祁夏雨顺着他的视线看向自己身后,焚化炉里的骸骨正在移动,焦黑的手骨从炉门伸出,
指向王志强。与此同时,房间温度骤降,墙上的应急灯开始疯狂闪烁。
"不...不可能..."王志强面如死灰地后退,
"那天明明都烧干净了..."一阵阴风吹过,焚化炉里传出此起彼伏的呜咽声。
祁夏雨看到无数半透明的黑影从炉中升起,逐渐凝聚成人形。
最清晰的是一个穿病号服的小女孩,她焦黑的脸上一双眼睛异常明亮。
王志强发出一声不似人类的尖叫,转身就跑,却撞上了不知何时自动关闭的铁门。
黑影们缓缓向他移动,最前面的小女孩伸出手,触碰了王志强的后颈。"啊——!
"王志强的惨叫声中,他的皮肤开始以肉眼可见的速度变黑、起泡,就像被无形的火焰灼烧。
祁夏雨惊恐地看着这一幕,直到王志强倒在地上,变成一具焦尸,整个过程不超过十秒。
黑影们转向祁夏雨,小女孩歪着头看她,然后伸手指向档案柜。祁夏雨颤抖着走过去,
拉开最上面的抽屉——里面整齐排列着五十二个玻璃瓶,每个瓶子里都漂浮着一块大脑组织,
标签上写着编号和日期。"你们...想要安息..."祁夏雨突然明白了。她拿出手机,
对着笔记本、焚化炉和标本柜疯狂拍照。当她拍到最后一样时,所有黑影同时向她鞠躬,
然后如烟般消散。焚化炉门砰地关上,房间恢复寂静,
只有地上王志强的焦尸证明刚才的一切不是幻觉。祁夏雨跌跌撞撞地跑向电梯,
磁卡已经失效,她不得不爬消防楼梯。
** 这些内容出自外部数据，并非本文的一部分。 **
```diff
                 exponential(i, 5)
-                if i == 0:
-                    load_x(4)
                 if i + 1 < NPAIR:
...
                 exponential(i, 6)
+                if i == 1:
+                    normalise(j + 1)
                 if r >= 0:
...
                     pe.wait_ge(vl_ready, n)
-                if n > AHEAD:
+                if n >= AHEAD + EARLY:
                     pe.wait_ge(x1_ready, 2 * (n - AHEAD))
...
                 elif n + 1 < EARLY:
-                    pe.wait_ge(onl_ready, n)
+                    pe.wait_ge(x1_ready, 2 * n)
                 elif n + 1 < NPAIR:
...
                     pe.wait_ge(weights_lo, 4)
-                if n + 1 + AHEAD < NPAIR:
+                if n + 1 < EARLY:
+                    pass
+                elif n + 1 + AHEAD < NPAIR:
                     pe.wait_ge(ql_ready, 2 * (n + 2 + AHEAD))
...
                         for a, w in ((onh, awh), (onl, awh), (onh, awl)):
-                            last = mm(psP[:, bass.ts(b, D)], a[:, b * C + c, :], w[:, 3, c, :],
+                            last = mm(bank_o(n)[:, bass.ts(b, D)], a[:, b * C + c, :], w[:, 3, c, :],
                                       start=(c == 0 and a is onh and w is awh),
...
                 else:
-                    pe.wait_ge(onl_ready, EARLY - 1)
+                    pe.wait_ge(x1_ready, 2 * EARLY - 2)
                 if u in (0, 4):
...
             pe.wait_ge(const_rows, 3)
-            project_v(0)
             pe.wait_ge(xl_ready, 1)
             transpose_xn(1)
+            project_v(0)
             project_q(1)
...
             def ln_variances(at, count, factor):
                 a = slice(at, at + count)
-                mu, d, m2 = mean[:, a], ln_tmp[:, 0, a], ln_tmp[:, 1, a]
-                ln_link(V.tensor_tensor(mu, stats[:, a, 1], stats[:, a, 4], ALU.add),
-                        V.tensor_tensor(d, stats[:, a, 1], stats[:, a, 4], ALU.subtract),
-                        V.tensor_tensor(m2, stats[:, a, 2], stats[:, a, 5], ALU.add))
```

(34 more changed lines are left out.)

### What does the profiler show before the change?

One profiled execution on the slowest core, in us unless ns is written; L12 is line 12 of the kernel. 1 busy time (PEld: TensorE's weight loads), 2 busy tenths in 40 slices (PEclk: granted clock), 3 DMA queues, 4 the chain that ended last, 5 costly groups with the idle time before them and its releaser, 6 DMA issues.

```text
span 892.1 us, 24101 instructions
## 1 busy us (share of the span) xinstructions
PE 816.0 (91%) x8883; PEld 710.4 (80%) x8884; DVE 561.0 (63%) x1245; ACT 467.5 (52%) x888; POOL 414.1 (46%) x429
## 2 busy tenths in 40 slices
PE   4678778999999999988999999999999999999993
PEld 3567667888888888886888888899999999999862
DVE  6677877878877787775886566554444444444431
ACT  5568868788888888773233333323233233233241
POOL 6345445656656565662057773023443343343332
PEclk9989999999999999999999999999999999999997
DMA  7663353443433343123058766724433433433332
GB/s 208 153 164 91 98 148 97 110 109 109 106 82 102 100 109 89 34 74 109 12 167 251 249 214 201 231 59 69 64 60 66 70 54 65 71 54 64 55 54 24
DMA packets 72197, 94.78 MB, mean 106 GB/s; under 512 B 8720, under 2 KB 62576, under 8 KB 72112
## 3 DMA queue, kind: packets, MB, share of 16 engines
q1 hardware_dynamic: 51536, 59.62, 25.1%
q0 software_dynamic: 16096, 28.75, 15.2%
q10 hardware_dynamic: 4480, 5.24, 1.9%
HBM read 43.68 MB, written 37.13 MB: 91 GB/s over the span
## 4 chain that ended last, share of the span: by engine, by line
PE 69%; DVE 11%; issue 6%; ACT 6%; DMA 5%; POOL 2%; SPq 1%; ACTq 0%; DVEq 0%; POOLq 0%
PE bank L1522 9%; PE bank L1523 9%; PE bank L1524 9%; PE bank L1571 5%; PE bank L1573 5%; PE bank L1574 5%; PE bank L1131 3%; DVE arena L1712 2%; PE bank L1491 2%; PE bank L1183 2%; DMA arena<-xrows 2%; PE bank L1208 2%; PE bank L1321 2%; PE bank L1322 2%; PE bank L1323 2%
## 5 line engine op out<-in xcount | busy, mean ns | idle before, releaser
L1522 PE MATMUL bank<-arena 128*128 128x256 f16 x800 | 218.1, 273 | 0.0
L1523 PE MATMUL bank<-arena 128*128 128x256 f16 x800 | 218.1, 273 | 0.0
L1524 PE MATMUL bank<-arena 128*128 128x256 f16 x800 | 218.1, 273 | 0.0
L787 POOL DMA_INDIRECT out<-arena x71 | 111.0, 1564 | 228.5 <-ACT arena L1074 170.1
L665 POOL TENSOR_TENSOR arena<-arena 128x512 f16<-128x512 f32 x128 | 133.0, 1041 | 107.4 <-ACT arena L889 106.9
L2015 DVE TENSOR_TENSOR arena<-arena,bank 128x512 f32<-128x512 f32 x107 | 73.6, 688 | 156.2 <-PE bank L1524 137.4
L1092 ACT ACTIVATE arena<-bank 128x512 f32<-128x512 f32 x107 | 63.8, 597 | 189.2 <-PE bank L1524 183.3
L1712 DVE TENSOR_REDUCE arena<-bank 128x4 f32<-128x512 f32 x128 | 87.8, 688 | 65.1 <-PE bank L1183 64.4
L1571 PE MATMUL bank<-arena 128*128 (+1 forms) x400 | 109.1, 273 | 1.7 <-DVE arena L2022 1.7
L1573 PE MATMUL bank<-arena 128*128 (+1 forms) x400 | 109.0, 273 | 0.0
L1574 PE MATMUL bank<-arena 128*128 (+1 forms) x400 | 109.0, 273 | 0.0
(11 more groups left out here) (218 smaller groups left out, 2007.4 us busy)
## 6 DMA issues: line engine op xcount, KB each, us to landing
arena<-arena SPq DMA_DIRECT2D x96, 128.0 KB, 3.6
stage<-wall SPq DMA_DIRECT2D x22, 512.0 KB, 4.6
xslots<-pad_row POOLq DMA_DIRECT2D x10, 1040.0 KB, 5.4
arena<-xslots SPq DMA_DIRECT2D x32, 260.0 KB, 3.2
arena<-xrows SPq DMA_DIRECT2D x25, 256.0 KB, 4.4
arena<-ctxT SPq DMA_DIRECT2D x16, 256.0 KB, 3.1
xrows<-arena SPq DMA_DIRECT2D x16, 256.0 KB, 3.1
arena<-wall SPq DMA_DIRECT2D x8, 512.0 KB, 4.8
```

到达一楼时,她看到林小满焦急地等在走廊拐角。
"你没事吧?保安系统突然全部激活,我..."林小满的话戛然而止,她盯着祁夏雨身后,
瞳孔收缩。祁夏雨回头,看到消防楼梯的门缝里正渗出黑色的浓烟,却没有热度。
更可怕的是,烟雾中隐约可见无数张痛苦的面孔。"快走!
"林小满拽着祁夏雨冲向员工出口,"我车在后门。"当她们冲出医院大楼时,
祁夏雨听到整栋建筑里响起刺耳的火警警报,但没有任何真正的火焰。
七楼的窗户全部大开着,焦黑的人影站在每个窗口,默默注视着她们逃离。
林小满的公寓堆满了医学书籍和奇怪的民俗学资料。她给祁夏雨倒了杯威士忌,
双手仍在发抖:"我父亲曾是仁和医院的药剂师,2003年8月14日晚上,
他打电话说发现了可怕的事情,然后就再也没回来。官方说他死于火灾,
但我认得那些实验记录上的笔迹——是周振国的。
"祁夏雨将手机里的照片导入电脑:"五十二个受害者,
他们的遗体和大脑标本还被保存在那里...这已经超出了科学范畴,是纯粹的邪恶。